The second step in our analysis is to determine whether the Superior Court unreasonably applied Supreme Court precedent. As noted, we will not grant habeas relief unless an objective analysis of the state court decision reveals that the result cannot reasonably be justified under Supreme Court precedent. Outten, 464 F.3d at 414. Here again, we must begin with Supreme Court precedent as the benchmark against which to compare the Superior Court's decision. Fischetti, 384 F.3d at 149-50. We may also look to the decisions of the lower federal courts in evaluating the reasonableness of the state court's application of Supreme Court precedent. Id. at 149.

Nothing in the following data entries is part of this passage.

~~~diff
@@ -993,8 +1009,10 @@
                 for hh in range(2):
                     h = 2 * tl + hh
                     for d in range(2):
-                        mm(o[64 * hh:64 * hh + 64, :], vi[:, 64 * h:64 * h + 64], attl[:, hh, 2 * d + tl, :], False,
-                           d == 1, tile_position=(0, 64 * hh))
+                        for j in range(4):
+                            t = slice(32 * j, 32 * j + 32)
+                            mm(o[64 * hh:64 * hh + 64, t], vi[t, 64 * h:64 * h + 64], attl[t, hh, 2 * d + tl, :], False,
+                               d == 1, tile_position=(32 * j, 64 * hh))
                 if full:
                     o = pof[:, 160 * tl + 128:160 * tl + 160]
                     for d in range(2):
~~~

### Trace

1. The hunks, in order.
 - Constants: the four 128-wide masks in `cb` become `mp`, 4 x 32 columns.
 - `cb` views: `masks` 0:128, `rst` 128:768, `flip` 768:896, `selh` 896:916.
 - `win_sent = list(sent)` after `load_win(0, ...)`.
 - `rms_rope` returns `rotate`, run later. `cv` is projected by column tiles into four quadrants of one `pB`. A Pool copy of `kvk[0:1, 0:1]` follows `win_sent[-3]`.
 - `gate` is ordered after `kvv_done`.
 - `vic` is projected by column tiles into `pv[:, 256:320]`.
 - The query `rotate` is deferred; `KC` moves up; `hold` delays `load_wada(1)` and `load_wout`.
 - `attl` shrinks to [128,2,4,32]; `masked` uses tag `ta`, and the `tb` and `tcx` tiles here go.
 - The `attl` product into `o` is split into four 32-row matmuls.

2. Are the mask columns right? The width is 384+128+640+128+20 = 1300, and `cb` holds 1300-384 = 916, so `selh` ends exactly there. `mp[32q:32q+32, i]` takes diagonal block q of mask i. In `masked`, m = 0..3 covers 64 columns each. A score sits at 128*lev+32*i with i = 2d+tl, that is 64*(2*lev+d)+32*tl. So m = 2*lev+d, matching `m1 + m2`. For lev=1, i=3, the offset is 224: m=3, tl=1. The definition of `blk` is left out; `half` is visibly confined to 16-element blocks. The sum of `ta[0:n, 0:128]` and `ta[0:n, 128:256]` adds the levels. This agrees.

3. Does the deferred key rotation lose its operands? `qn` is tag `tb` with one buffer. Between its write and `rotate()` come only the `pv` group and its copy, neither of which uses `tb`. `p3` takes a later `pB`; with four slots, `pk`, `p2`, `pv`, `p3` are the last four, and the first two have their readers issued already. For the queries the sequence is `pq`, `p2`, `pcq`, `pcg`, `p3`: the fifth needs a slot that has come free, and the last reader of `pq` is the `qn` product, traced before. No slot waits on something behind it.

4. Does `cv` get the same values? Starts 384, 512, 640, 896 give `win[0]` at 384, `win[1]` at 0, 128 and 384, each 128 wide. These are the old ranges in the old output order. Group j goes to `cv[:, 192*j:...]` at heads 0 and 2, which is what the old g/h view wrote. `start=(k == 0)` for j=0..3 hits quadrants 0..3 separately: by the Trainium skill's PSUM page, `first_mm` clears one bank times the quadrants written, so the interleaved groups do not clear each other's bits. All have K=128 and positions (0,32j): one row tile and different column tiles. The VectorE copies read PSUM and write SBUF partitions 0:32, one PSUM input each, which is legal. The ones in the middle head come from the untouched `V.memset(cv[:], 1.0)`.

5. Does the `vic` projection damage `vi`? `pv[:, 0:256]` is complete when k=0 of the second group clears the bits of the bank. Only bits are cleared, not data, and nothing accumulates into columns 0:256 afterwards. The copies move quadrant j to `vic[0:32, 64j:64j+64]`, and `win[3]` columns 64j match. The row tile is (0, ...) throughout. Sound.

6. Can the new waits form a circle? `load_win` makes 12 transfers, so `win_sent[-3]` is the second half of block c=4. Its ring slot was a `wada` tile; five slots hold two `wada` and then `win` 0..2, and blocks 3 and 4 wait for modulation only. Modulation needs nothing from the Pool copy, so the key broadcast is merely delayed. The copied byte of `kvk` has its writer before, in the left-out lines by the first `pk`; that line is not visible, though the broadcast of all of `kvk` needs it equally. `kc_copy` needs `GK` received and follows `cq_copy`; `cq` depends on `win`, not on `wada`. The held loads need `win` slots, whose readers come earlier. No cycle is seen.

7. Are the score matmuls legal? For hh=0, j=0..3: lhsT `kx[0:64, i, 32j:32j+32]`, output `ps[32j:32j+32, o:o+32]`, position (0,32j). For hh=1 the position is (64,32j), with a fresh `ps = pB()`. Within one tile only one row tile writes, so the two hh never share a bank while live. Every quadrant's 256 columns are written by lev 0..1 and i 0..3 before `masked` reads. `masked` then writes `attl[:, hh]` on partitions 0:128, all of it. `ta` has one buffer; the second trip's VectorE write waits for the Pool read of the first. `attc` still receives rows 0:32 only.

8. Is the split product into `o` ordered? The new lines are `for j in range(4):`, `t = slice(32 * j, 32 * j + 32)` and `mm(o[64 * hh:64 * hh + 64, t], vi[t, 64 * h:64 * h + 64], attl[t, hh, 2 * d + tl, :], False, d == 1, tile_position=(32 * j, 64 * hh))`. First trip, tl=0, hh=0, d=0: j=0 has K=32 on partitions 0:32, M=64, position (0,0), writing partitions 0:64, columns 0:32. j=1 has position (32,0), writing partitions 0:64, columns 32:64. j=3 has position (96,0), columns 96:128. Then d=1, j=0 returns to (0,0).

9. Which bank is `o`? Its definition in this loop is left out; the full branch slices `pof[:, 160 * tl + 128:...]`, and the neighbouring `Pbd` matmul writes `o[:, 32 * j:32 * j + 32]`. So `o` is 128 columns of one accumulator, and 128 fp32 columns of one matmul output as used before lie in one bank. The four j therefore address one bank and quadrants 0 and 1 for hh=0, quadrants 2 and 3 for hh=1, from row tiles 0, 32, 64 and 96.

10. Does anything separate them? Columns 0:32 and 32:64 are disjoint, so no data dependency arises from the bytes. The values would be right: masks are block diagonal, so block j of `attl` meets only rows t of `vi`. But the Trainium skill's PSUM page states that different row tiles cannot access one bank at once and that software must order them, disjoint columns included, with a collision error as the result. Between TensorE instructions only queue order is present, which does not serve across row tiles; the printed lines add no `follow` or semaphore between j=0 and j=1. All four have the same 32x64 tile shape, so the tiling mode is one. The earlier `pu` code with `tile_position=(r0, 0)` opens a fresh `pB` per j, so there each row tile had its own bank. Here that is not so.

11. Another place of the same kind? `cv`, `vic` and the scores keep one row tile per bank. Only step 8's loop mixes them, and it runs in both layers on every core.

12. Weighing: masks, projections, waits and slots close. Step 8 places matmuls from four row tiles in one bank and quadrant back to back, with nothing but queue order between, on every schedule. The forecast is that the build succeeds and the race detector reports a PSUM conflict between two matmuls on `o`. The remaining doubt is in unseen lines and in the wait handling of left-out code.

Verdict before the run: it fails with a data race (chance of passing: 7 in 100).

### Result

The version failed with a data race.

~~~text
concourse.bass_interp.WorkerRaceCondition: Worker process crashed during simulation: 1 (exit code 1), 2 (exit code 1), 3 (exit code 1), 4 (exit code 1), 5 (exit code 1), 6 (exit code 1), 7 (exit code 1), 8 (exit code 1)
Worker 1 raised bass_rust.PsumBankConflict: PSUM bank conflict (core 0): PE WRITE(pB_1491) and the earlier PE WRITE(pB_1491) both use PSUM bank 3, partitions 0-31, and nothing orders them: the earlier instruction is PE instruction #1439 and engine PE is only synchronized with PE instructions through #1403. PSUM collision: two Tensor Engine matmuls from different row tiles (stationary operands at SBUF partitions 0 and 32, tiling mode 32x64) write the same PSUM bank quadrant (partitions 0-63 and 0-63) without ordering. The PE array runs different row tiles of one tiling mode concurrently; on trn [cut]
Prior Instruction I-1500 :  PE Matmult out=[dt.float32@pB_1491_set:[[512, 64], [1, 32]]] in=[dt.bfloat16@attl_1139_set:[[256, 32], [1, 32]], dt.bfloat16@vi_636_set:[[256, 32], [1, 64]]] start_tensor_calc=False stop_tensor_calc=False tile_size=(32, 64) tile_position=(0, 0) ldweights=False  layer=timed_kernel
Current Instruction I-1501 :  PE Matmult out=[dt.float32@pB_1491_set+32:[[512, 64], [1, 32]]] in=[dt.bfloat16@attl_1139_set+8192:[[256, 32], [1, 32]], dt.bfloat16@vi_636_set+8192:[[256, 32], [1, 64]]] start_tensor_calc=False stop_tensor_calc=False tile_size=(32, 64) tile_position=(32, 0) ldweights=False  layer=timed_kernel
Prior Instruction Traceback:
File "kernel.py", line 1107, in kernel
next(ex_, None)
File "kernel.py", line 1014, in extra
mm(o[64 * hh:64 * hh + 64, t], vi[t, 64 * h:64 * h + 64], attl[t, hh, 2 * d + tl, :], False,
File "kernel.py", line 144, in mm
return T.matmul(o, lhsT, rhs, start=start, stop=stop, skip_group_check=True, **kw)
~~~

In determining that Bekes could be sentenced on a corrupt organizations charge and its underlying offenses, the Superior Court concluded that the traditional merger analysis set forth by the Supreme Court in Blockburger v. United States, 284 U.S. 299 (1932), was inapplicable. (doc. 18, ex. F, p. 13). The court noted that while racketeering and its predicate offense appear to present greater- and lesser-included offenses according to Blockburger, the analysis is inapplicable when the legislature has enacted a criminal statute imposing liability for engaging in a pattern of criminal acts. Id.
"The test for determining whether two offenses are the 'same' or are distinguishable and allow for cumulative punishment was established in Blockburger v. United States." United States v. Grayson, 795 F.2d 278, 281 (3d Cir. 1986) (citation omitted). Blockburger provides that "where the same act or transaction constitutes a violation of two distinct statutory provisions, the test to be applied to determine whether there are two offenses or only one, is whether each provision requires proof of a fact which the other does not." Id. at 282 (quoting Blockburger, 284 U.S. at 304). But the Supreme Court has held that "the Blockburger rule is not controlling when the legislative intent is clear from the face of the statute or the legislative history." Id. (citing Garrett v. United States, 471 U.S. 773 (1985)). In the context of a prosecution for RICO and its predicate offenses, federal courts of appeal have determined that Congress sought to permit separation prosecution and sentencing of a RICO offense and its predicate. See Grayson, 795 F.2d at 282-83 (collecting cases).
In rejecting Bekes' double jeopardy claim, the Superior Court distinguished the Blockburger analysis because of the legislature's intent in enacting Pennsylvania's Corrupt Organizations Act. This conclusion comports with the Supreme Court's decision in Garrett. Additionally, the decisions of federal courts of appeal show that the Superior Court did not unreasonably apply Supreme Court precedent in refusing to use the Blockburger test to evaluate Bekes' claim. Therefore, we will deny Bekes' final claim for habeas relief.
AND NOW, this 5th day of April, 2007, upon consideration of Petitioner's amended petition filed pursuant to 28 U.S.C. § 2254 (doc. 9), based on the accompanying Memorandum, it is ordered that:
1. The petition for writ of habeas corpus is denied;
2. Petitioner's application to proceed without prepayment of fees (doc. 1, ex. 3) is denied;
3. A certificate of appealability is denied;
4. The Clerk of Court shall close this file.